------ DATA

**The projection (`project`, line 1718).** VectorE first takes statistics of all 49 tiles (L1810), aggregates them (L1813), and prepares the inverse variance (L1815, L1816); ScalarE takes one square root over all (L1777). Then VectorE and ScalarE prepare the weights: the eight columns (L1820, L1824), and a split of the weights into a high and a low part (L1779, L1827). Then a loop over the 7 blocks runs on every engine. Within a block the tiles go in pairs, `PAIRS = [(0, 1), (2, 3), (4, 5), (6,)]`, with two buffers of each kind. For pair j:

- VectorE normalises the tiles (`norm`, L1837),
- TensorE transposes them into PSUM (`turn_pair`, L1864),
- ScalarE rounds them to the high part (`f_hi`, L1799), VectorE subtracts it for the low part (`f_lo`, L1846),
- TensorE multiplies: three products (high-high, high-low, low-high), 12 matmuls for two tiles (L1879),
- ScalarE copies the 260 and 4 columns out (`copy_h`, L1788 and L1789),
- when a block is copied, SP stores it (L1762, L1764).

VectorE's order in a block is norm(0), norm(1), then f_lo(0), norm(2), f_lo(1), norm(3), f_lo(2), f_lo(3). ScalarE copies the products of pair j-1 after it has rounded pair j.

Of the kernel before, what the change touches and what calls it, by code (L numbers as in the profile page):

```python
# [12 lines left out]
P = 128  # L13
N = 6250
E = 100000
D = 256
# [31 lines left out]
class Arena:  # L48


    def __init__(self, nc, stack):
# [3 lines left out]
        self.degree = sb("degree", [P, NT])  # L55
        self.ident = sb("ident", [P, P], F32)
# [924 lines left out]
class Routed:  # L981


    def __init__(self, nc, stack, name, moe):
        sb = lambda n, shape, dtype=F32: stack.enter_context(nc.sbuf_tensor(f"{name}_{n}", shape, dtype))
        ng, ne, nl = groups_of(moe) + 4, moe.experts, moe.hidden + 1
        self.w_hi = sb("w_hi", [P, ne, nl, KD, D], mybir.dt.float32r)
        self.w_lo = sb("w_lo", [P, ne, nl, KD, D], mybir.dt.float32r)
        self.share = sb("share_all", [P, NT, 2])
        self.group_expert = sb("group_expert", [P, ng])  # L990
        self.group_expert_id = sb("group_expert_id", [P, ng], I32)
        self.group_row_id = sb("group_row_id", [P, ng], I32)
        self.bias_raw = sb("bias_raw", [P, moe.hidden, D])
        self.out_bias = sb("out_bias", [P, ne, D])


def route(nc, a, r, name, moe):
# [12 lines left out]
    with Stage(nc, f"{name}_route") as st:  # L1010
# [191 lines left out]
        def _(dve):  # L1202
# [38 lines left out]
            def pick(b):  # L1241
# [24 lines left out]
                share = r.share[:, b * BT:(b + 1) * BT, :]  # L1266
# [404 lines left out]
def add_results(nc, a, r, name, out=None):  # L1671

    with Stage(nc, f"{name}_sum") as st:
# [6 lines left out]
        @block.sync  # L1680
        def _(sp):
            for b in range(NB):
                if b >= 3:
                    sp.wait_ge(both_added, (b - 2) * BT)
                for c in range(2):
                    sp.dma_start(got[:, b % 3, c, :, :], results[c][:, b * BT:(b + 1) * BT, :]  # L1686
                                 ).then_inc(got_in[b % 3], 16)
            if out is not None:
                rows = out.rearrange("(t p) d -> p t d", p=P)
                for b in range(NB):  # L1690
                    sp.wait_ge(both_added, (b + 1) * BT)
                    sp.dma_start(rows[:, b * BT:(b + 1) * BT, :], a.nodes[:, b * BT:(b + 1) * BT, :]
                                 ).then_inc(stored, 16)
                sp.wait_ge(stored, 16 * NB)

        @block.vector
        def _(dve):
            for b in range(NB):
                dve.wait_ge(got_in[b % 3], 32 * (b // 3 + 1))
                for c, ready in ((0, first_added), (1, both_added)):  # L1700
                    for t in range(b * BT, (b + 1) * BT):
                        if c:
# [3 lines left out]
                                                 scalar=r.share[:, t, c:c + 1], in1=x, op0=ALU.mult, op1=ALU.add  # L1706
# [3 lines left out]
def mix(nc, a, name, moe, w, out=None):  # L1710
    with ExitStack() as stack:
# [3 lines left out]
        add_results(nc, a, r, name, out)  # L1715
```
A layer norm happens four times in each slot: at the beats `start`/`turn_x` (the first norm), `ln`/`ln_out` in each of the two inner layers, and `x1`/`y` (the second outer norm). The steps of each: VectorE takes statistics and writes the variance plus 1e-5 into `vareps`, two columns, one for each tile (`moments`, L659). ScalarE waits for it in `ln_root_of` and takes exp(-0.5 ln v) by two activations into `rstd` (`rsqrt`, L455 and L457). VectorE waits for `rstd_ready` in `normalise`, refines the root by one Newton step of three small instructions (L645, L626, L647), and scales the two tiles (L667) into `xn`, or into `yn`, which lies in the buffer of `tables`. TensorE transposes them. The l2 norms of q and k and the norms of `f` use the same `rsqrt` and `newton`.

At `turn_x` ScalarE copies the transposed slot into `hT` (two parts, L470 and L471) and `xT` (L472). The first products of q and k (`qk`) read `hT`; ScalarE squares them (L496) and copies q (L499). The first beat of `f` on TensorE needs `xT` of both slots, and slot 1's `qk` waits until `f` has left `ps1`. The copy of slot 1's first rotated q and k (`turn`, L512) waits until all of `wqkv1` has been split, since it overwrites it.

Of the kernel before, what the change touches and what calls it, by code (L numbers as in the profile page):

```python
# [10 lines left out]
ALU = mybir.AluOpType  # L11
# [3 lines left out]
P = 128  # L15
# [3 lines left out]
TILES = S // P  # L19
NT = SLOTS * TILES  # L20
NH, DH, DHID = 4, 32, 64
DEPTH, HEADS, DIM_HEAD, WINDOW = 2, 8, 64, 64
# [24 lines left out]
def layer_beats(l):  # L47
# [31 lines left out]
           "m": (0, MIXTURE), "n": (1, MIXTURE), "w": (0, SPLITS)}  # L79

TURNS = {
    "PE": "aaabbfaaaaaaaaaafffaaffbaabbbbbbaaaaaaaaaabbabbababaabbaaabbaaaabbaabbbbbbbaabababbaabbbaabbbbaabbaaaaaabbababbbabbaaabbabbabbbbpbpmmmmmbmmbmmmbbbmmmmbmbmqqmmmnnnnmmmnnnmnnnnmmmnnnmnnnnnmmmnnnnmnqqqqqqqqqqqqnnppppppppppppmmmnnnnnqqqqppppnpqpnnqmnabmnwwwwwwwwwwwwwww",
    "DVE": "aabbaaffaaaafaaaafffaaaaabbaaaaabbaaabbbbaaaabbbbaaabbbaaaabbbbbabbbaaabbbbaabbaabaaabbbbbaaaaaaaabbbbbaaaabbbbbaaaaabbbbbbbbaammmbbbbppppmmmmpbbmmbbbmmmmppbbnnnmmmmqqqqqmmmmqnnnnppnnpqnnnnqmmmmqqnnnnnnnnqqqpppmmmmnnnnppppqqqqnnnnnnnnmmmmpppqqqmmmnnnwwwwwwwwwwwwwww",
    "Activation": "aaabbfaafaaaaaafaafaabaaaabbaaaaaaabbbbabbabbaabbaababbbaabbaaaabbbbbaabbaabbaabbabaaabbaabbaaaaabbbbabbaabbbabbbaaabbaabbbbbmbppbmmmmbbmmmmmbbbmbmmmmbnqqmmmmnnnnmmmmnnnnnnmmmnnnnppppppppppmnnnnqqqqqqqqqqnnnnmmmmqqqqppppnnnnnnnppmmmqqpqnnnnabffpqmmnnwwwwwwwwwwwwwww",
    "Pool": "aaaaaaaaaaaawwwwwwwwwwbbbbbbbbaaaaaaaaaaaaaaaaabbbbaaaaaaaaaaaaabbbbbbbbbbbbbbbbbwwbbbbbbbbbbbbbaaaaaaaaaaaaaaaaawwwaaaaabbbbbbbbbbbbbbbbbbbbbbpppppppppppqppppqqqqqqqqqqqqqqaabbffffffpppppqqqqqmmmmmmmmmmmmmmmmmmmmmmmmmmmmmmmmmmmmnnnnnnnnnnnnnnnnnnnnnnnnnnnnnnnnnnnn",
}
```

------------

• **DIRECTIONS**: Go over the listing above and return each line with "name".

• **RESPONSE TO THE TASK**:
    def __init__(self, nc, stack, name, moe):
        sb = lambda n, shape, dtype=F32: stack.enter_context(nc.sbuf_tensor(f"{name}_{n}", shape, dtype))
def route(nc, a, r, name, moe):
    with Stage(nc, f"{name}_route") as st:  # L1010
def add_results(nc, a, r, name, out=None):  # L1671
    with Stage(nc, f"{name}_sum") as st:
def mix(nc, a, name, moe, w, out=None):  # L1710
        add_results(nc, a, r, name, out)  # L1715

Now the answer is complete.